Ag Nanoparticles Connected to the Surface of TiO2 Electrostatically for Antibacterial Photoinactivation Studies

Supported silver nanoparticles (Ag NPs) were prepared by chemical reduction method with a sol-gel method. The structure, morphology, and interconnectivity of Ag/TiO2 nanocomposites (NCs) were analyzed using different instrumental techniques. Transmission electron microscopy reveals the Ag NPs have uniformly distributed and anchored on the surface of TiO2. The reduction in electron-hole recombination was measured by Photoluminescence measurements lead, to an increased photocatalytic inactivation of bacteria. Increase in the amount of Ag NPs on TiO2 resulted in a slight decrease in optical band gap energy of TiO2. The effect of Ag NPs content on the photocatalytic properties of TiO2 for inhibition of bacteria in visible light irradiation was studied. Furthermore, the antibacterial activity of Ag/TiO2 NCs in the presence of UVA light was studied against gram-positive Staphylococcus aureus and gram-negative Escherichia coli bacterial strain by plate count method.
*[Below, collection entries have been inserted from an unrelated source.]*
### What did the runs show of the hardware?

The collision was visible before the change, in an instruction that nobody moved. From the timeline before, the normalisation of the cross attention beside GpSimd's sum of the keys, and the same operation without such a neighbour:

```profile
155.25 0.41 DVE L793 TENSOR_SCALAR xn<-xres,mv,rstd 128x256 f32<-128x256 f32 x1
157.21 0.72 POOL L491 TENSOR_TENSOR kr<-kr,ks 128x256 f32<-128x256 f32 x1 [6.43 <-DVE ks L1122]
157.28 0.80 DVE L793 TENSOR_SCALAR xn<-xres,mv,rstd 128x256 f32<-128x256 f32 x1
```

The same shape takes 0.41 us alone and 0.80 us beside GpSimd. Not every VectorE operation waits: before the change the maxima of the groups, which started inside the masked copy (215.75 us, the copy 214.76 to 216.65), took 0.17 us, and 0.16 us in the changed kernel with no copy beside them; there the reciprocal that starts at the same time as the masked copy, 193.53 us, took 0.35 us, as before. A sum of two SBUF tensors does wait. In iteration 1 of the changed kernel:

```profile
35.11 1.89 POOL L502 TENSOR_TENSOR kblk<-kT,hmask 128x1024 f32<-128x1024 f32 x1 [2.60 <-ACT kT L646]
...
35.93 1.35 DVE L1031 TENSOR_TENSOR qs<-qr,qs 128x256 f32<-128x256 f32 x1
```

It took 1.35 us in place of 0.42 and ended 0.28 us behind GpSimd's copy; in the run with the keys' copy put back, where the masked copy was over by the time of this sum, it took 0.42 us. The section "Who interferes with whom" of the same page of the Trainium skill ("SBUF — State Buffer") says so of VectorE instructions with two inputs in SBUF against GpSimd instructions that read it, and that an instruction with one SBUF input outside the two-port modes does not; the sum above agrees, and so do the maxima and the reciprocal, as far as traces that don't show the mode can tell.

Lower values of minimum inhibitory concentration (MIC) and minimum bactericidal concentration (MBC) of the catalysts were observed and used to determine the tolerance factor which is shown bactericidal nature of the NCs. Subsequently, time-killing assay of Ag/TiO2 NCs was shown dynamics of antimicrobial activity. These multifold antibacterial studies exhibited potent antibacterial nature of the NCs and employed in the wider range of biomedical fields.